▶ _Task to complete_
Please copy every line from the following entries in which the word "scale" appears.

--- START ---

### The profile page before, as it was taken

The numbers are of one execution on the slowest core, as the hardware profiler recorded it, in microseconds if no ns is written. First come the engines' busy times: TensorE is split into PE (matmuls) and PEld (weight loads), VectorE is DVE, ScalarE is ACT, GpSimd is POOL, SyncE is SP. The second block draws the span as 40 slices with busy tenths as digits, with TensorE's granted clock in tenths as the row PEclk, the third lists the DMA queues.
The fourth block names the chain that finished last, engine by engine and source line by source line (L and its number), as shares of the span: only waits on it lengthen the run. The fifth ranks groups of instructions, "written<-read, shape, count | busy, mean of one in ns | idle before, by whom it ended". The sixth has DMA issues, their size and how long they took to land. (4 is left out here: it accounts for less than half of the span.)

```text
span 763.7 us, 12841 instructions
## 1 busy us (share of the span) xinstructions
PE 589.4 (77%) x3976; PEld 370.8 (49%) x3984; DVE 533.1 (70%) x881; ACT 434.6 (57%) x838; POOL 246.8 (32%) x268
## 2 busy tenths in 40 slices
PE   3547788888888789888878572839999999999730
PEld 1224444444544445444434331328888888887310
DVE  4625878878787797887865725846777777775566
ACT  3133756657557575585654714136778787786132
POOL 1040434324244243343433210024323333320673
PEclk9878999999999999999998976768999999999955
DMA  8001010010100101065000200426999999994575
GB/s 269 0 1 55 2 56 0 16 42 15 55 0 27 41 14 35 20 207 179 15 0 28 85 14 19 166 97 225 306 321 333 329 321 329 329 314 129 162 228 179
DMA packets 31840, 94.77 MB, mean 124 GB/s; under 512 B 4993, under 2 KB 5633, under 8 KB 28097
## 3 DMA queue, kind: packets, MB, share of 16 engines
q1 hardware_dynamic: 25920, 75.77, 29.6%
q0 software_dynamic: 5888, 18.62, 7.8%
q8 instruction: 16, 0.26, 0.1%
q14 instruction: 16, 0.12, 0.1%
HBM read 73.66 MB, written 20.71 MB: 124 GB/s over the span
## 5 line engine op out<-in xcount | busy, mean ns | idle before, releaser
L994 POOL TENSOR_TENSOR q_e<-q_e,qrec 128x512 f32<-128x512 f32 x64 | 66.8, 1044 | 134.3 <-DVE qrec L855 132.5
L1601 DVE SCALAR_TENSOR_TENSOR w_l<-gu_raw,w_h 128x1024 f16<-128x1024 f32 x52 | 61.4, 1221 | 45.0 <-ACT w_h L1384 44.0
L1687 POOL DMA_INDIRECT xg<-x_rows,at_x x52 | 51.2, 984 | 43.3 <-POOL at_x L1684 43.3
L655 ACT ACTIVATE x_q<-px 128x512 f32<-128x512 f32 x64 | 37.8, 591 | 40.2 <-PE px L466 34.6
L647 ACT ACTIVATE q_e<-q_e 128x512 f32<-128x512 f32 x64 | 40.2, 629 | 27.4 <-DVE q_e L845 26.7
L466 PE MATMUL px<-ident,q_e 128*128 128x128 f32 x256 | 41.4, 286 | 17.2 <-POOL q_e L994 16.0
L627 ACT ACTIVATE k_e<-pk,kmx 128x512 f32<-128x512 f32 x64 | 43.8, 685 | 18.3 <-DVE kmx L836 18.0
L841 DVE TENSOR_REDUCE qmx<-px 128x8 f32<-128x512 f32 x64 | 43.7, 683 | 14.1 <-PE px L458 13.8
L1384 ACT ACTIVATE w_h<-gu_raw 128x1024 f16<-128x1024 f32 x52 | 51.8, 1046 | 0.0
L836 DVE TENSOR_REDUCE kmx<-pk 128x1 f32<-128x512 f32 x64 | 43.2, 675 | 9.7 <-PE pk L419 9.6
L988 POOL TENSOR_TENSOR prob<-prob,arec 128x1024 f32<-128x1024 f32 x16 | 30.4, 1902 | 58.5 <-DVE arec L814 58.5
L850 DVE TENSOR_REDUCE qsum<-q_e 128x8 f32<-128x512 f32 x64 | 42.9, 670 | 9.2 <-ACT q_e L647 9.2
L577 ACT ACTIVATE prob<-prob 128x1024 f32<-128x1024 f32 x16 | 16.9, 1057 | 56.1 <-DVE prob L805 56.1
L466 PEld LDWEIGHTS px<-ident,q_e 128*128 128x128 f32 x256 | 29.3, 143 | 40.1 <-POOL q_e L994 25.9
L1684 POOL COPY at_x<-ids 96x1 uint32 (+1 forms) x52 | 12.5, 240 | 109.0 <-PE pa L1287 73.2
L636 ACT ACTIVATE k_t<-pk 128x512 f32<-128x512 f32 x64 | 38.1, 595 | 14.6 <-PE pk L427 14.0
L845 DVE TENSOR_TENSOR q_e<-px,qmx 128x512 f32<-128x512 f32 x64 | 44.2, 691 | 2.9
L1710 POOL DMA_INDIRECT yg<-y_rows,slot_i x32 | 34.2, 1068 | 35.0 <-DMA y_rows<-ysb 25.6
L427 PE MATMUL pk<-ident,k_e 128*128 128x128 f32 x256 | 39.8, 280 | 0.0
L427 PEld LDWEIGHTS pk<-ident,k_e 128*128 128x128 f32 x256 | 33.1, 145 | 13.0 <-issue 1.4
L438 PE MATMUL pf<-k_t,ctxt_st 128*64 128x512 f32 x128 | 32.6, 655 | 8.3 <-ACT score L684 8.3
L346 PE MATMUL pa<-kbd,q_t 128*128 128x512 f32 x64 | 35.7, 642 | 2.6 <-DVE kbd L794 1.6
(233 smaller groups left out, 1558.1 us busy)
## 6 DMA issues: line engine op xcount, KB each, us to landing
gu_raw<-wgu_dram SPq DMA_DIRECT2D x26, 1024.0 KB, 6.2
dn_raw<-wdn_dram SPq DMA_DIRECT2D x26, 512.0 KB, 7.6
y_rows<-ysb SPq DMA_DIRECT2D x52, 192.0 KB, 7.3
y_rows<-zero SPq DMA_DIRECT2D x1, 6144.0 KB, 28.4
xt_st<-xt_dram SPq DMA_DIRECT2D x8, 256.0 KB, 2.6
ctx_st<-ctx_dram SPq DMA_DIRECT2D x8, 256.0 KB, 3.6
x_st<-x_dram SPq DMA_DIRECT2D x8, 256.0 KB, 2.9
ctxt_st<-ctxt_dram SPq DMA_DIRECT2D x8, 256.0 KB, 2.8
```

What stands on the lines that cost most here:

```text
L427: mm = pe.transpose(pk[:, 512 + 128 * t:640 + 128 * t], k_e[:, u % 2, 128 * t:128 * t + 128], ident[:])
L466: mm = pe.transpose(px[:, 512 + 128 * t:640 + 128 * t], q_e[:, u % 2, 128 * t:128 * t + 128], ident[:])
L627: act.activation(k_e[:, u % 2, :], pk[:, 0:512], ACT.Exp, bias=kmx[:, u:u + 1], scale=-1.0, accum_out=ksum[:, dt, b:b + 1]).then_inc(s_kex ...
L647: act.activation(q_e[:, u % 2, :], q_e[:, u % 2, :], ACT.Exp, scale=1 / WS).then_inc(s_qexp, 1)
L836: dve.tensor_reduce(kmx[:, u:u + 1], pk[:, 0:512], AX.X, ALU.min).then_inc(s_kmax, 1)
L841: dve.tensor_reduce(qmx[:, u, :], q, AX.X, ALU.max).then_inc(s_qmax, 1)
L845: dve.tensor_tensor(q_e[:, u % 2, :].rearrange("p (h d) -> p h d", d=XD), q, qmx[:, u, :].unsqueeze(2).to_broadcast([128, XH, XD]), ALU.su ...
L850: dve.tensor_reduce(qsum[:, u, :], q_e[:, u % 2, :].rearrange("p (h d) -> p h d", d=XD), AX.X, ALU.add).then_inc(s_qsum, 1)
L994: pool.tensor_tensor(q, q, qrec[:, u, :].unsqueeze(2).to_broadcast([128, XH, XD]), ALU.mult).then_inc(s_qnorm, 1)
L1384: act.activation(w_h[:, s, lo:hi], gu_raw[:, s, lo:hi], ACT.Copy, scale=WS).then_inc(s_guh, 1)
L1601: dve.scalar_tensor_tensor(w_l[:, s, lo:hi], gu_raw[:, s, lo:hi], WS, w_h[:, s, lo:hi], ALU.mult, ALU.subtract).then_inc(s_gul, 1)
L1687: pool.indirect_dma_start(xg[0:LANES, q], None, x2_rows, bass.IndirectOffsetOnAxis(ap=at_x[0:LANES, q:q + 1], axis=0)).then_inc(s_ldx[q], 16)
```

--- END ---

▶ _Final answer_
L627: act.activation(k_e[:, u % 2, :], pk[:, 0:512], ACT.Exp, bias=kmx[:, u:u + 1], scale=-1.0, accum_out=ksum[:, dt, b:b + 1]).then_inc(s_kex ...
L647: act.activation(q_e[:, u % 2, :], q_e[:, u % 2, :], ACT.Exp, scale=1 / WS).then_inc(s_qexp, 1)
L1384: act.activation(w_h[:, s, lo:hi], gu_raw[:, s, lo:hi], ACT.Copy, scale=WS).then_inc(s_guh, 1)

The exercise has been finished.